Я думаю, особую озабоченность у Сталина вызывали бывшие репрессированные во время коллективизации крестьяне и репрессированные по классовому признаку чиновники. Многие из них уже отбыли свои сроки изоляции и осмелились вернуться в родные места. Сталин понимал, что многие из них из потенциальных противников МЕТОДОВ преобразований превратились в потенциальных врагов самого СТРОЯ. Начался очередной этап большого террора. Я читал, или на радио слышал, что на места была спущена директива: рассортировать вернувшихся бывших репрессированных и какую-то часть из них вновь отправить в лагеря, а какую-то часть из них по решению местных троек даже расстрелять. Много невинных людей было расстреляно только потому, что они местным чекистам показались подозрительными.

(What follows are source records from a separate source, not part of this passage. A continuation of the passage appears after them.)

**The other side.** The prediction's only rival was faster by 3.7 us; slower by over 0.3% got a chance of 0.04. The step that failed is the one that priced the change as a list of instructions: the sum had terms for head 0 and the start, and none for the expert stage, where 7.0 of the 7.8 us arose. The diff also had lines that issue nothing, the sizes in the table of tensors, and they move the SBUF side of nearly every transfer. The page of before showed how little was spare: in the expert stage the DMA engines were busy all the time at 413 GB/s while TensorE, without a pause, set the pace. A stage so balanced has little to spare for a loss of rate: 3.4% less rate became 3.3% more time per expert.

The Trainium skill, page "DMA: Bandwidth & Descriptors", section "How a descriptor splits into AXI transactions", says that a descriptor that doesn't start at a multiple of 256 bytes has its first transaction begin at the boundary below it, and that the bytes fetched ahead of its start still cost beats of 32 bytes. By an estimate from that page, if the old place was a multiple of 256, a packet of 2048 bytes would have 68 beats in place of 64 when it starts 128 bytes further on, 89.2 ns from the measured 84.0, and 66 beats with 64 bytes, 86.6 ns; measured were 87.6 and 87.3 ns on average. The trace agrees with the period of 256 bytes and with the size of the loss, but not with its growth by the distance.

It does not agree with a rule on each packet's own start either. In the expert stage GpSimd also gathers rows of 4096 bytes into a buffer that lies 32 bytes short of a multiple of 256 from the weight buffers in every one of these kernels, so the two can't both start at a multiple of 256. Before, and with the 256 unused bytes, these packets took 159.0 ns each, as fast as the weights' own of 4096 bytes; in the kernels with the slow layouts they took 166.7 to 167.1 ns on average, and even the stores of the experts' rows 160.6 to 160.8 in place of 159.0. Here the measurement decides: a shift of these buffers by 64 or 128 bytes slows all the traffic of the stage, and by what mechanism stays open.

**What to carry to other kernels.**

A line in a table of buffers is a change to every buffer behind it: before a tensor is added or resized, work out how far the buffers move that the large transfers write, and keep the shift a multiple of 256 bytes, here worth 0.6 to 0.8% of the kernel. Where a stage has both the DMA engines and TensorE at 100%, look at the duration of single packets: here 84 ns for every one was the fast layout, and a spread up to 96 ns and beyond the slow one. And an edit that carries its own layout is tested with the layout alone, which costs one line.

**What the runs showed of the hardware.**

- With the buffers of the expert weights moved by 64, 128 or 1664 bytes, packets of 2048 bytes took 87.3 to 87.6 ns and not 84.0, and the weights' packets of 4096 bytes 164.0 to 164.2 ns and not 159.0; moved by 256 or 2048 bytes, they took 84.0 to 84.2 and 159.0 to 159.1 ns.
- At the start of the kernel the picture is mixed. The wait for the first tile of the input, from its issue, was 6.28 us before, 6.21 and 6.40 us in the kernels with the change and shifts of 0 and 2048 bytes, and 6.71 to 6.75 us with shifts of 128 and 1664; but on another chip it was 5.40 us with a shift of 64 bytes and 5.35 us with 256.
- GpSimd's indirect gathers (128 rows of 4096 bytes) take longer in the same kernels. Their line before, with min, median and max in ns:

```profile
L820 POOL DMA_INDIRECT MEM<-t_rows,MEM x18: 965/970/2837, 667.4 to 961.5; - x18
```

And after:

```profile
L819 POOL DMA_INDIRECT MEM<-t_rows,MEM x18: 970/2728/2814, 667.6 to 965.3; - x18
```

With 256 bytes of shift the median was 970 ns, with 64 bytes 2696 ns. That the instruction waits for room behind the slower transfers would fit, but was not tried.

Десятилетия и столетия будут родиться авторитетные размышления ученых: большой террор Сталина увеличил или уменьшил армию врагов советской власти. Армия Власова состояла не из бумажных солдатиков. Это были люди и кто-то из них были ярыми врагами Сталина, а кто-то ждал удобного момента, чтобы покинуть эту армию и вернуться в строй своей армии – недаром Гитлер, пока война для немцев шла успешно, армию Власова на фронт опасался пускать.

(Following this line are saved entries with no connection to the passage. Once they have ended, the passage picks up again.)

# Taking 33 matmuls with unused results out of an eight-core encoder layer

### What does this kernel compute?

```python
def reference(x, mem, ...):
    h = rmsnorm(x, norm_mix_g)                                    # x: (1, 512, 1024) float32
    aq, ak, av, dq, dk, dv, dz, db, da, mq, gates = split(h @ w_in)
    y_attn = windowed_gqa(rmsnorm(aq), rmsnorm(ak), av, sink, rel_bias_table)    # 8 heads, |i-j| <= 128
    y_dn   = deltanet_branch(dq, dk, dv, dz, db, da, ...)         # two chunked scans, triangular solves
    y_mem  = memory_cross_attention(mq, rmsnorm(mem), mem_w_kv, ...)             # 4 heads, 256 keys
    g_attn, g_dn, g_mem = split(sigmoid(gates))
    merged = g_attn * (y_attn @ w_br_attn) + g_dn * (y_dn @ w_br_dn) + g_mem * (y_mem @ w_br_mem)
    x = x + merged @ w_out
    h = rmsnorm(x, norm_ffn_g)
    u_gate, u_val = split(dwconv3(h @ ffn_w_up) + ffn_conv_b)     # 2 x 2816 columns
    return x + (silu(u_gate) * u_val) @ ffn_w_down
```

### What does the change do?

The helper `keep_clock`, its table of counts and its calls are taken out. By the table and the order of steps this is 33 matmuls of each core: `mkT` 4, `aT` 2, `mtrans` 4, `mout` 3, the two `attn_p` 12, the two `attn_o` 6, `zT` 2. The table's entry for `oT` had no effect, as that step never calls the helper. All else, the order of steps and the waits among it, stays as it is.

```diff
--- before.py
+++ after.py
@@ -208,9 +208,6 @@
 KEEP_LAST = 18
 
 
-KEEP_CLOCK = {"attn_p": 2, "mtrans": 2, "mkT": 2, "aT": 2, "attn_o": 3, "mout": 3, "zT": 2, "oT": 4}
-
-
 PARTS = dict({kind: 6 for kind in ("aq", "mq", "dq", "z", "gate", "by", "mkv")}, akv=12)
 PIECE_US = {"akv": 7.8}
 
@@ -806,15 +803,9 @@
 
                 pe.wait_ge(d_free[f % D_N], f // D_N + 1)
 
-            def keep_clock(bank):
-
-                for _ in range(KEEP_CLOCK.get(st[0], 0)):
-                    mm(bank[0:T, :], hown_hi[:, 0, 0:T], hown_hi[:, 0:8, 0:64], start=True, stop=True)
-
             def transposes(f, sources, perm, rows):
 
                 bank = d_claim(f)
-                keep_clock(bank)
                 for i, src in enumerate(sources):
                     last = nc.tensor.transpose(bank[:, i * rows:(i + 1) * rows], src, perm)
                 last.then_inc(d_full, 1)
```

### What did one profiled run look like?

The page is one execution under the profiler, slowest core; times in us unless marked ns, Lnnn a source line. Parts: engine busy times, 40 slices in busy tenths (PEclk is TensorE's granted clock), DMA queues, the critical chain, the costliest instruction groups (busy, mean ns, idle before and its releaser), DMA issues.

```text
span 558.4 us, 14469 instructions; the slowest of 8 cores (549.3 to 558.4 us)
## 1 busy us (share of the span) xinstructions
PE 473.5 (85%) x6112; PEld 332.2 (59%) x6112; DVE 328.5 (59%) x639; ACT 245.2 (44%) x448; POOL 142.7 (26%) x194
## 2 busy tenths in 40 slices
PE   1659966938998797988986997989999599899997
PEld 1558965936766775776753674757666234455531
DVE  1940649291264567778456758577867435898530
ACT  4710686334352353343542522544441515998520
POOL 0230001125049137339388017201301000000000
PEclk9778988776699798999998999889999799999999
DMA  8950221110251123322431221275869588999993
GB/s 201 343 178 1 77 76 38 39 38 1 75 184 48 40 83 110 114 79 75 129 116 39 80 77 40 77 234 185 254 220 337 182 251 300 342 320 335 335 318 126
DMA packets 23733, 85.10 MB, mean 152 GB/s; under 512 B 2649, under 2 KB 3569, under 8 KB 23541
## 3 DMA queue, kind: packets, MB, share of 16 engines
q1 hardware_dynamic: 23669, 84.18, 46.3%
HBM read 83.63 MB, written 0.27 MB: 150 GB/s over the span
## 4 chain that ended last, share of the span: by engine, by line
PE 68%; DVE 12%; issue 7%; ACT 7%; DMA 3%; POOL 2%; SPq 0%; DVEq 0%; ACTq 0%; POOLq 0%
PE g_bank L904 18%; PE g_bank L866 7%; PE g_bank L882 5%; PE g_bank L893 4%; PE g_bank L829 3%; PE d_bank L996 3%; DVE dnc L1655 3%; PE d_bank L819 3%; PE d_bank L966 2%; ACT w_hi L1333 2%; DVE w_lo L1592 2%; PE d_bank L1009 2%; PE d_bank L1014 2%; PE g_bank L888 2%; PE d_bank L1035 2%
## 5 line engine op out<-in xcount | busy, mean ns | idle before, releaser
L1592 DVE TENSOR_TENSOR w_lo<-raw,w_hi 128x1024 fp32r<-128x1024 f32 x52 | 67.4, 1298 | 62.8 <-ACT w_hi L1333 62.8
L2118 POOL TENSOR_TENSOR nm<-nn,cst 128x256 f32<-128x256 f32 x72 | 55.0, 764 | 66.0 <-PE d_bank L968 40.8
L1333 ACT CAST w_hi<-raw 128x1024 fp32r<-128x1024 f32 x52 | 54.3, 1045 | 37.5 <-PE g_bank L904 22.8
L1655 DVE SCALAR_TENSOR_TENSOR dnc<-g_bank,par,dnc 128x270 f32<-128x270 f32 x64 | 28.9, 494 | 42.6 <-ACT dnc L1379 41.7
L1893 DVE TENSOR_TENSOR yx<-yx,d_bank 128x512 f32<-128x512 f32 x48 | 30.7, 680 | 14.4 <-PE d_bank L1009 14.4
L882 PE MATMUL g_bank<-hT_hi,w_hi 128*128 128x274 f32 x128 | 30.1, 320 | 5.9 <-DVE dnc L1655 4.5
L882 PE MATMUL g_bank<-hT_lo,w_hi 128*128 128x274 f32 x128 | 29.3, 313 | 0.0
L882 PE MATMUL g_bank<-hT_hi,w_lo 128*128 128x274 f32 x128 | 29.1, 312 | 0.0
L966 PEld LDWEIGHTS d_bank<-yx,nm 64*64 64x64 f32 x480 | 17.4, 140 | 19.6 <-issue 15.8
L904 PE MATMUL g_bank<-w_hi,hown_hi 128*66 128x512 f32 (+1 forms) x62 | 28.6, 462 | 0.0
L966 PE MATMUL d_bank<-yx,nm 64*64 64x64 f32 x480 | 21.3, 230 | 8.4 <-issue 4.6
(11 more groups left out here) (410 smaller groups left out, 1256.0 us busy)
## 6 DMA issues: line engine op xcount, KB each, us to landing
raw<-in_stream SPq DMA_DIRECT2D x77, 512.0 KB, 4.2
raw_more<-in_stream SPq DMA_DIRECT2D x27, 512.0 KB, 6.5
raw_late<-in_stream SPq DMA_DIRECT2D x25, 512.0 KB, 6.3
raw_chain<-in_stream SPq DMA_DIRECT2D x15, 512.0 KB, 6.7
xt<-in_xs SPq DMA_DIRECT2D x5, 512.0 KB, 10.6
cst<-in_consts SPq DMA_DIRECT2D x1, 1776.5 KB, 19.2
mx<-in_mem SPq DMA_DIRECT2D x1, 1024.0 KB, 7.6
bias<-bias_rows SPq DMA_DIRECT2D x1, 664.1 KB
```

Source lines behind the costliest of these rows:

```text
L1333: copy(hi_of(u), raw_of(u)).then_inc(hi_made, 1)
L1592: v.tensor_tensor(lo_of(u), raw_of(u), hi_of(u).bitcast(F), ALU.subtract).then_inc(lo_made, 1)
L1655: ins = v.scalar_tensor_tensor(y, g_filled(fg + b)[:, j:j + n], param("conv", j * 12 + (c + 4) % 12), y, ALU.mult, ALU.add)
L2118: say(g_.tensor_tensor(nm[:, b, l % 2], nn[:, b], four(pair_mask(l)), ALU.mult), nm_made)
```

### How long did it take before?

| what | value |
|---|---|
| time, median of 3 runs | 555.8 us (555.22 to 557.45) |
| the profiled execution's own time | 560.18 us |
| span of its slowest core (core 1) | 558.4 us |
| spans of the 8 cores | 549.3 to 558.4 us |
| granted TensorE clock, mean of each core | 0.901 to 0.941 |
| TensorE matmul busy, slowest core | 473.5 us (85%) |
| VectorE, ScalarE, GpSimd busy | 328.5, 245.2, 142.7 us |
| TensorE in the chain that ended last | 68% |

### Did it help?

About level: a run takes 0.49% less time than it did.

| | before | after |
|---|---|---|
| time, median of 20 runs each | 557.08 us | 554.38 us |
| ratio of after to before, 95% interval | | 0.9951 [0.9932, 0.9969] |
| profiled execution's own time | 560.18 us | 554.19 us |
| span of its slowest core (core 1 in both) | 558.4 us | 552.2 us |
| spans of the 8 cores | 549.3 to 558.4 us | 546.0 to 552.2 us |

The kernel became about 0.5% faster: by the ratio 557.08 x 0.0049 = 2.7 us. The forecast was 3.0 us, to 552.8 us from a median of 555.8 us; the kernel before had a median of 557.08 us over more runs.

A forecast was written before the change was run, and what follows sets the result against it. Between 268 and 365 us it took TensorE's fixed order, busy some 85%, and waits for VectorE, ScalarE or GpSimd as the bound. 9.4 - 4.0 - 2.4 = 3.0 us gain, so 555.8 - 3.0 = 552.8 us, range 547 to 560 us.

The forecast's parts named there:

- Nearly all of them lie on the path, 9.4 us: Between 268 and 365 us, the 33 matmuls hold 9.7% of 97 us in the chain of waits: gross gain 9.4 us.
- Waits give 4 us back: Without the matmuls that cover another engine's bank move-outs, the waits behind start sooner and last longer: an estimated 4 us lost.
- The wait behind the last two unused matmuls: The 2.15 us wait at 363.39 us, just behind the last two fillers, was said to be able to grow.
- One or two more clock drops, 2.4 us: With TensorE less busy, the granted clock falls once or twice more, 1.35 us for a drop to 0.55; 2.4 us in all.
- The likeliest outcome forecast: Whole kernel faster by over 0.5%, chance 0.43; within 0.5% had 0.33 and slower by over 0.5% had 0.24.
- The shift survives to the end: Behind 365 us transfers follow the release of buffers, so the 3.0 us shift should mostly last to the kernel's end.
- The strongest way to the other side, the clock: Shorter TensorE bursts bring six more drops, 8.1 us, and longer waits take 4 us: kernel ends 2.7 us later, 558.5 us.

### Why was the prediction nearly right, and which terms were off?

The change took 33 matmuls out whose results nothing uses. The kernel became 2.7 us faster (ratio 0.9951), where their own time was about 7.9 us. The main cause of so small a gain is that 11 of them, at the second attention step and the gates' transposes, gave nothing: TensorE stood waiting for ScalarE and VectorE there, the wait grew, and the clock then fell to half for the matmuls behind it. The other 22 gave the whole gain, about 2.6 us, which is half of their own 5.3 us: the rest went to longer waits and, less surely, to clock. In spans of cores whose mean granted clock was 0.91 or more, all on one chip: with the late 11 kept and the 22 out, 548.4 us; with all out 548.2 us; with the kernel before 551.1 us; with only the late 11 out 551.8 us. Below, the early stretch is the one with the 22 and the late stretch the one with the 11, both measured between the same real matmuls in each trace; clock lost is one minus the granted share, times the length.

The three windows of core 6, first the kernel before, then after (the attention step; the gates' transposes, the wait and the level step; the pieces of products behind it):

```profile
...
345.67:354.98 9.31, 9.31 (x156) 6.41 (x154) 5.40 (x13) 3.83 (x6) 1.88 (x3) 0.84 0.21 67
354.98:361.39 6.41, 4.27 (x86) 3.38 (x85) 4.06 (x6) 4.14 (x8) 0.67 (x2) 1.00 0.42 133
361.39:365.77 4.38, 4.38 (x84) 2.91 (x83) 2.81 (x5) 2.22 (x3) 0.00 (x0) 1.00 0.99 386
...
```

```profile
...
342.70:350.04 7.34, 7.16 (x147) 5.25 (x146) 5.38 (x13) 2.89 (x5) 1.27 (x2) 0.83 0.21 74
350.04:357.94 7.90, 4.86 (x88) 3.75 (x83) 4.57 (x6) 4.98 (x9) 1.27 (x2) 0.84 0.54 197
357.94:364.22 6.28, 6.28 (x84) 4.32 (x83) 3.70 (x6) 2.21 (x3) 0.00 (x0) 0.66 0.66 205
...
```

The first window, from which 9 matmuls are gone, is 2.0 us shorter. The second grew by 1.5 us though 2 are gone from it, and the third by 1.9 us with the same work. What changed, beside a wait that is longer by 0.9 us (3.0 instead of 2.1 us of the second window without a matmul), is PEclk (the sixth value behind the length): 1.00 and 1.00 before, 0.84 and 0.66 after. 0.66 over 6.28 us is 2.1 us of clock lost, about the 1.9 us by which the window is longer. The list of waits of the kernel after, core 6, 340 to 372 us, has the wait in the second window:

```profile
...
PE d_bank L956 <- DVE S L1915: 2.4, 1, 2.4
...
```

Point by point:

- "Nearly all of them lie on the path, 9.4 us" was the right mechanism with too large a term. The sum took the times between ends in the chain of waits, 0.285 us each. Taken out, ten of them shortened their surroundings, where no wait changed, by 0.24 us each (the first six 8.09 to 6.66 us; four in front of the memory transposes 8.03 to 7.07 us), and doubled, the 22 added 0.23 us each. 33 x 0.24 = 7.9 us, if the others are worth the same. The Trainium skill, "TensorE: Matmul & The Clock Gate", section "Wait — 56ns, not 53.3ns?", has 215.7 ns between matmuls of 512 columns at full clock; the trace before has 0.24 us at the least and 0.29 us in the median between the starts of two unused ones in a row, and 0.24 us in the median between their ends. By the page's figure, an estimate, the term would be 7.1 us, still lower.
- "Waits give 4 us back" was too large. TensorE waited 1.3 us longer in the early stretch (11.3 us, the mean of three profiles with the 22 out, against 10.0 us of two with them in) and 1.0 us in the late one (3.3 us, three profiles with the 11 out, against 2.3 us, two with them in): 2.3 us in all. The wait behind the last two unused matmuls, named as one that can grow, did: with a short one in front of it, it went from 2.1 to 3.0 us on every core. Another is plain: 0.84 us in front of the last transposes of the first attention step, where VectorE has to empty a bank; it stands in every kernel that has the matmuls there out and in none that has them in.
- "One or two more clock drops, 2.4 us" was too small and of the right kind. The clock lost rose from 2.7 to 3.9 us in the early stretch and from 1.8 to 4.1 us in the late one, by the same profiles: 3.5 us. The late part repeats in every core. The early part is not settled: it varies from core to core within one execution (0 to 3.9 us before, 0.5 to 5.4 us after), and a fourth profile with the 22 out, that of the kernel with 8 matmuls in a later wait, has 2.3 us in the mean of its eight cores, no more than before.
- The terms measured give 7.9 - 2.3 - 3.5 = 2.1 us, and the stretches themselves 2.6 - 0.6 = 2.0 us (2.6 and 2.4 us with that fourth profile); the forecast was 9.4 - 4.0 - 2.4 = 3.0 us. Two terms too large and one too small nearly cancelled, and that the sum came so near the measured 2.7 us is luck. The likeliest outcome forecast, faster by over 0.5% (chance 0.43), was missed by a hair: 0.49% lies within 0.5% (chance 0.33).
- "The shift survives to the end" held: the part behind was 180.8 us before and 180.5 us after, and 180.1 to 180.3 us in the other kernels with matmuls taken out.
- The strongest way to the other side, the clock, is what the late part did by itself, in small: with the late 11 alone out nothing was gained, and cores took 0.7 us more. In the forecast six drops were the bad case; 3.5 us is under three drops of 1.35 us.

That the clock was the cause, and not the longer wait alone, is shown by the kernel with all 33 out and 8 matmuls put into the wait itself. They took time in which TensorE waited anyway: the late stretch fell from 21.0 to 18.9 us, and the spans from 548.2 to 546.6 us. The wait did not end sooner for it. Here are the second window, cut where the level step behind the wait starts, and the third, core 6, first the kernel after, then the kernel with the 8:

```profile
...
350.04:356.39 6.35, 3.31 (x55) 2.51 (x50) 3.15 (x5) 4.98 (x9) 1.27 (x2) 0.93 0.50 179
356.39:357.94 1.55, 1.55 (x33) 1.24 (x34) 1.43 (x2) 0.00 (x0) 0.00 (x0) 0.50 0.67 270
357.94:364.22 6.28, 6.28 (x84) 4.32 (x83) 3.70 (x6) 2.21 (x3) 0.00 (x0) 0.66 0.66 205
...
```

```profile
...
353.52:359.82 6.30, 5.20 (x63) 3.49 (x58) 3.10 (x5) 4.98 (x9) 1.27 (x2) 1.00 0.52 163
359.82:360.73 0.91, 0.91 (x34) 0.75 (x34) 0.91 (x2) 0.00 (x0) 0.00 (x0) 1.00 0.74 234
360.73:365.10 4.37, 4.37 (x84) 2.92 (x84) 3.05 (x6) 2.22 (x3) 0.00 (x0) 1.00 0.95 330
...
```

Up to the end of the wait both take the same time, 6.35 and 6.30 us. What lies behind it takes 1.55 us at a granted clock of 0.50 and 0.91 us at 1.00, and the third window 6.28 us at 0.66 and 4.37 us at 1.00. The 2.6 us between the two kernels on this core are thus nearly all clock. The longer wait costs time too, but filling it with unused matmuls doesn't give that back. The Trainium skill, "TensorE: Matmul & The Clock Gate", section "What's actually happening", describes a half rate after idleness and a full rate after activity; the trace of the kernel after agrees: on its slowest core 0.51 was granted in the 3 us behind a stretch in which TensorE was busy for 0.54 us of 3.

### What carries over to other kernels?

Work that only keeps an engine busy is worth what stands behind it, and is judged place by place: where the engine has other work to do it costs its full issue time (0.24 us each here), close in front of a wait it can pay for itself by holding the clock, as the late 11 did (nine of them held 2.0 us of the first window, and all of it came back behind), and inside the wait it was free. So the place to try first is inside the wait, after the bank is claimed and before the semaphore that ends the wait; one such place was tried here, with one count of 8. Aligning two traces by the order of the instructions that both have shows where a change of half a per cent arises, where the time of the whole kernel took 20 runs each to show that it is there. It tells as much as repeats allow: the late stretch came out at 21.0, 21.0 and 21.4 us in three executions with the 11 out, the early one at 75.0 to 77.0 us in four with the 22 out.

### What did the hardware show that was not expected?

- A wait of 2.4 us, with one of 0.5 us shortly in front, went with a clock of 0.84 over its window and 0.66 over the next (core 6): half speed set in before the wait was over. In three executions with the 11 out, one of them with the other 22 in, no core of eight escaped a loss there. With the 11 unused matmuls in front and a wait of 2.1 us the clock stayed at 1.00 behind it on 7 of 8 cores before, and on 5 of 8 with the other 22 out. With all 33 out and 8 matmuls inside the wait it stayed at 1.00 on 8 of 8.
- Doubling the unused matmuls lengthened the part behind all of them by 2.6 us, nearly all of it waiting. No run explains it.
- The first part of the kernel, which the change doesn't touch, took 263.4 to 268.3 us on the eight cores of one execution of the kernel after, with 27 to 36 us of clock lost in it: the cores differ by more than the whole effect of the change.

Из приграничных районов были переселены за Урал жители, которые по национальности совпадали с титульной национальностью приграничных зарубежных стран. В сибирском колхозе мне довелось работать с немцами, переселенными с Северного Кавказа. Они в колхозе жили и трудились с немецкой добросовестностью, как рядовые колхозники, а часть немцев Поволжья, читал я (Новая № 2352), попала на север Енисея с ужасающей в 42 году смертностью от голода и холода. 

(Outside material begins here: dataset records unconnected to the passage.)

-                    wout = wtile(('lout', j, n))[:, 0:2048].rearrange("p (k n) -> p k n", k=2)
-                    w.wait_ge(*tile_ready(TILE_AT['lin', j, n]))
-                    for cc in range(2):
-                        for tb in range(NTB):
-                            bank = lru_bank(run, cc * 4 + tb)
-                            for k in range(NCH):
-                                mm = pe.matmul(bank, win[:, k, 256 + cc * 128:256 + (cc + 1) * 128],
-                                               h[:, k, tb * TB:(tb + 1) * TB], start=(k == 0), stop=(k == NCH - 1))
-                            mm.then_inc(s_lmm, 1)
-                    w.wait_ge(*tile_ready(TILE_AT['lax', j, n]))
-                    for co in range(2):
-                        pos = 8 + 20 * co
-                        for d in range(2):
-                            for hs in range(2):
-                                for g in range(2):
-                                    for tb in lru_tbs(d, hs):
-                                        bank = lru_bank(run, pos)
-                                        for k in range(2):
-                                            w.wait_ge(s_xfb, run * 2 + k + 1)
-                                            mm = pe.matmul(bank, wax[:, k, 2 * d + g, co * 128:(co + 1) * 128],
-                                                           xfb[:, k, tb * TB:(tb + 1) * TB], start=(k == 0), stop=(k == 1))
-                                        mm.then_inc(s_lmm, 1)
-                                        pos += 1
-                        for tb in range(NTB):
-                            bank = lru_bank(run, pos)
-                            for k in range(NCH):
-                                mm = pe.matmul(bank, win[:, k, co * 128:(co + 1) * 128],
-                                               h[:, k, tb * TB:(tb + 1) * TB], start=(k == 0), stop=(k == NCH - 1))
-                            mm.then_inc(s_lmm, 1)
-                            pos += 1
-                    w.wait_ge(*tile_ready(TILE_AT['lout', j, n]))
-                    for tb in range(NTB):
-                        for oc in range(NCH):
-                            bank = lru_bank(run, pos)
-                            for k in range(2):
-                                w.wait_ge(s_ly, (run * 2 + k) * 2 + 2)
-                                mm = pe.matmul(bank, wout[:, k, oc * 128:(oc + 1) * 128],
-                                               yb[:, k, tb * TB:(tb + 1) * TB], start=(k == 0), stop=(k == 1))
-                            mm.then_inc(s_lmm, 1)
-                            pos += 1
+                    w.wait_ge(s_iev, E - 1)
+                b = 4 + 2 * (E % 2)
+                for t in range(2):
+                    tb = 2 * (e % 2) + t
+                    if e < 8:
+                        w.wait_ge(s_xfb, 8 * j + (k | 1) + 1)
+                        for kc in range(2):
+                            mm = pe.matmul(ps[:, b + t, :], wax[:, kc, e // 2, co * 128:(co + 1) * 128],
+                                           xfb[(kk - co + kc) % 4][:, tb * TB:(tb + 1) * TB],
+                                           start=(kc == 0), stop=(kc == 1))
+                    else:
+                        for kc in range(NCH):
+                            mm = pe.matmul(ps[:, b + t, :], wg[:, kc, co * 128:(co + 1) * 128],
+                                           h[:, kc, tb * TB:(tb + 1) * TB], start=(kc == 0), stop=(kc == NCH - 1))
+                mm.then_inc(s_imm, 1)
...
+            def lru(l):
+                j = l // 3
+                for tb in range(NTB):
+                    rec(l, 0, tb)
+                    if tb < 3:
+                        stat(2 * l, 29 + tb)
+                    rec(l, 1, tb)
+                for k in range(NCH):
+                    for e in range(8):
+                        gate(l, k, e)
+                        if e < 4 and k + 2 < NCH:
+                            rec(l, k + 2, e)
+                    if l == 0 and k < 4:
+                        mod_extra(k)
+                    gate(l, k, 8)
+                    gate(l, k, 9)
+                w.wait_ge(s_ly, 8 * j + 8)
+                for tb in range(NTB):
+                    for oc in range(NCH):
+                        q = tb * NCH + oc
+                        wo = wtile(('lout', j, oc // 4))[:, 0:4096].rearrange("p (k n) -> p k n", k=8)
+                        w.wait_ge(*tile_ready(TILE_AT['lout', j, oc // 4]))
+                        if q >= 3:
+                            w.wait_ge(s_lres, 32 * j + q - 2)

В надвигающейся войне мы пытались предотвратить поражение, которое влекло за собой ликвидацию советского строя, и сделать все возможное для победы с дальнейшим развитием мировой пролетарской революции, в развитии которой «верный Марксист – Ленинец» видел единственный смысл своей жизни. (Это уже мои совершенно не авторитетные домыслы).

В то время  я  о мировой революции не думал. Для меня всё было ясно: нам война не нужна и с немцами мы заключили договор о дружбе. В результате они воюют, а мы освободили от буржуев  Молдавию, Западную Украину, Западную Белоруссию, Литву, Латвию, Эстонию.
У нас самая сильная армия, нам нечего бояться – они между собой… и ещё не ясно кто кого, а у нас мирная жизнь. В ленинградских магазинах – «что угодно для души»: и пирожные в корзинках, и твёрдая Московская, и нежная Чайная, и икра, и виноград, и будет так во всем Союзе, а не только в Ленинграде. Были бы деньги – так добивайся трудовых успехов. Жизнь в СССР наладилась, было устойчива, и только работай и учись.
Всё мне – в мои почти 14 лет, было ясно.

От тёти Яни приходили спокойные письма с самого Дальнего Нашего Запада. От тети Гени с самого Дальнего Нашего Востока, где у нас город Владивосток, а на самом Дальнем Нашем Юге у нас город Владикавказ. В Нашей Средней Азии был город Верный, который мы назвали Отцом яблок – Алма-Ата
Всё было подвластно России.

Очевидно, такое впечатление о нашей жизни было не только у меня. За  12 дней до войны к нам на лето с берегов Терека приехал мой двоюродный брат – Валик, сын Макара Семеновича. Приехал к бабушке с дедушкой. Валик кончил четвёртый класс и сдал первые в жизни экзамены. И приехал купаться и загорать на чудесном Лахтинском взморье – мелком и тёплом, как лягушатник.
В Алпатове, где они жили, купаться было негде. Недалеко был Терек, но мутный, быстрый Терек с илистыми, заросшими кустами берегами у Алпатова, ни в какое сравнение не шел с Лахтинским взморьем.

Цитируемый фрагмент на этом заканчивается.